À propos de A menina e o pote

par Marie-Pauline Mollaret

L'avènement d’un monde nouveau est au cœur de cette fable dystopique qui affirme haut et fort la puissance du féminin. Pour rêver cette renaissance, Valentina Homem recourt à de sublimes visions cosmogoniques transcendées par les effets de matière saisissants de la peinture sur verre. Porté par la voix envoûtante de la narratrice qui s’exprime en langue Nheengatu, ce récit aux accents ancestraux s’inscrit dans le contexte d’une menace écologique toujours plus grave, mais veut croire en la possibilité de sauver le passé pour réinventer l’avenir.

Entretien avec Valentina Homem

Le film repose sur un scénario puissant que vous avez vous-même écrit. D’où vous est-il venu et quelles sont les références culturelles et les symboles que vous y évoquer? 

Le scénario a été conçu à partir d’une nouvelle que j’ai écrite en 2012,  The Tale of the Void [Conte du vide]. Une parabole née d’une tentative cathartique de traduire mes expériences en tant que jeune adulte. 

Certains symboles qui structurent l’histoire sont des métaphores issues d’épisodes personnels de ma vie : le vase, quand il se casse, le vide à l’intérieur, la perte des contours, la recherche d’un couvercle et l’intégration au sein du vide du vase. Des années plus tard, j’ai fait des recherches sur la cosmogonie amérindienne et fait l’expérience des Plantes Sacrées de l’Amazonie, et je me suis rendu compte que, d’une certaine manière, la trajectoire de la Fille reproduisait l’initiation chamanique. Dans le film, je voulais insuffler à l’histoire des symboles qui ancrent la fille dans la culture amérindienne. J’ai donc invité l’anthropologue indigène Francy Baniwa à nous rejoindre comme consultante sur la narration et collaboratrice scénaristique. En plus des références à la consologie Baniwa, le scénario se réfère quelque peu à l’ouvrage fondateur de Davi Kopenawa Yanonmi, The Falling Sky [The Ciel qui Tombe].

C’est en langue Nheengatu. Pouvez-vous nous parler de cette langue et de votre choix? Quels liens entretenez-vous avec les populations indigènes au Brésil qui utilisent cette langue? 

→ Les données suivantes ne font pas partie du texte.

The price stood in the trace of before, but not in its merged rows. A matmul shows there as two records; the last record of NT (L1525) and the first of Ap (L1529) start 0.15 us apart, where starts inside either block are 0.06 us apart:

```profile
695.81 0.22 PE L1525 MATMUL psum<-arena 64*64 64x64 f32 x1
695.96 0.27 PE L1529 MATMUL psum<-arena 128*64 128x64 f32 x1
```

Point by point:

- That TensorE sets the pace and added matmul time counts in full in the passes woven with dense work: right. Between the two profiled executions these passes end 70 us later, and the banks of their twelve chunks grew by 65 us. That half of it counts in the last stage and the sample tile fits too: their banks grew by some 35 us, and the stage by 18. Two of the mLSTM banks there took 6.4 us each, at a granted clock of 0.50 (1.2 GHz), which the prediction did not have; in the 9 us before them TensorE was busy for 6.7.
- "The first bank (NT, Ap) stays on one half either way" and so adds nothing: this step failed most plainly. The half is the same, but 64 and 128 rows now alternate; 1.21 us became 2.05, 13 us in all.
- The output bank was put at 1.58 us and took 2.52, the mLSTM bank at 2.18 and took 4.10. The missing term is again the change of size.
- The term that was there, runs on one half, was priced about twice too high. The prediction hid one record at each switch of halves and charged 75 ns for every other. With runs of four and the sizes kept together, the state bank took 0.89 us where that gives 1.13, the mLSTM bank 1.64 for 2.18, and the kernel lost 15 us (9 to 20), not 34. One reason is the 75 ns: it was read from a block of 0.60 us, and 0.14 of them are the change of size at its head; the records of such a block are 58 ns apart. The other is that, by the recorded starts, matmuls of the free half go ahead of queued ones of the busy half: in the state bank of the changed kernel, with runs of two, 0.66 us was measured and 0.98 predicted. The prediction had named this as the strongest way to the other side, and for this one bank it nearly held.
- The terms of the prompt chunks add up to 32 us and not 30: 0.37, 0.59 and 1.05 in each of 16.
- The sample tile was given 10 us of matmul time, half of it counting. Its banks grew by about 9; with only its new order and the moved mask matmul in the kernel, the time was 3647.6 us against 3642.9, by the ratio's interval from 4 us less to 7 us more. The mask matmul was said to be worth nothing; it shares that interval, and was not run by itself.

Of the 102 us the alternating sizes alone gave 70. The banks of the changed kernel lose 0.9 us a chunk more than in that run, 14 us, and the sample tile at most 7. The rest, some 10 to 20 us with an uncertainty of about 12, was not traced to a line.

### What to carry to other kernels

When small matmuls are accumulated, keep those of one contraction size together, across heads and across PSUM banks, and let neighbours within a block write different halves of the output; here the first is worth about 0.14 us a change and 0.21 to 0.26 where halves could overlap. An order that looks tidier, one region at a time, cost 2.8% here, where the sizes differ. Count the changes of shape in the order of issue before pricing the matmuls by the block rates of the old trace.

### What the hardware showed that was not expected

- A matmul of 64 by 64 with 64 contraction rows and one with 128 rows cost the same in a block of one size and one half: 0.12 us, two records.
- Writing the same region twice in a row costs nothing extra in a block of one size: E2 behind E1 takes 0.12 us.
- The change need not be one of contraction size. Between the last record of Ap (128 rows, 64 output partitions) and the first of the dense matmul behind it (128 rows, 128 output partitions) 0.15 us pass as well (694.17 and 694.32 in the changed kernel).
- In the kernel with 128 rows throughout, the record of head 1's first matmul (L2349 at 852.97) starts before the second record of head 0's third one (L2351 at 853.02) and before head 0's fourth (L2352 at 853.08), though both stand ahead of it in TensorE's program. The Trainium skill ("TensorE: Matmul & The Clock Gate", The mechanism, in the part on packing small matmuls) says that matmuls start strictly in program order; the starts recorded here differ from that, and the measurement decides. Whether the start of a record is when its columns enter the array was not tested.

Nheengatu, ou Lingua Geral (Langue Générale), s’est développée à partir d’une langue indigène sous l’influence européenne au XVIème siècle; elle est devenue l’une des langues les plus parlées sur le territoire brésilien. Plus tard, elle a été interdite, mais est restée la langue principale de certains groupes indigènes dans la région d’Alto Rio Negro. La Fille parle Nheengatu parce que c’est la langue maternelle de Francy Baniwa. Du fait de notre collaboration sur le film, Francy et moi avons commencé à collaborer sur un projet de femmes de sa communauté, Assunção do Içana : Amaronai: dignité menstruelle et génération de revenus, qui est lié symboliquement et politiquement à certains aspects du film.

Pouvez-vous nous parler de votre technique d’animation - une explosion de couleur et de matière ? 

La technique de la peinture sur verre utilisée dans le film reflète le périple de la Fille, puisqu’elle n’a de cesse de se transformer, permettant de fluidifier, de fondre et perdre les contours. Nous avons fait le choix de cette technique surtout parce qu’elle nous permettait de travailler avec des traces, qui sont explorées en crescendo: les deux premiers actes nous donnent de plus en plus d’indices de ce qui va prévaloir plus tard dans le troisième acte - une métamorphose permanente qui relie tout en un tout unique.

Votre film est non seulement beau, mais il exprime un message fort autour de la cosmogonie féminine et de la possibilité de créer un nouveau monde. Lui donner ainsi un sens clairement politique. Pourriez-vous nous parler un peu de cela? 

Le film est né au milieu de la présente dystopie continuelle dans laquelle nous vivons : la fin du monde est pour maintenant et non dans un lointain futur. La forêt amazonienne s’approche dangereusement du point de non retour, est-ce que nous allons nous en rendre compte quand il ne restera plus rien à voir? Je fais appel à l'autrice Eliane Brum: “Je veux vivre et je veux rester vivante, donc je me joins aux sages-femmes d’un monde où l’on peut vivre.” Ce film est le fruit de notre rêve collectif: notre rêve de forêt, d’être la forêt - sauver les souvenirs ancestraux, qui conserve ce qui va advenir. Les mythologies amérindiennes, contrairement à la pensée occidentale, ne conçoit pas un monde sans nous, donc je conçois notre époque comme une ère pré-cosmogonique, mais il est urgent de reboiser nos imaginaires.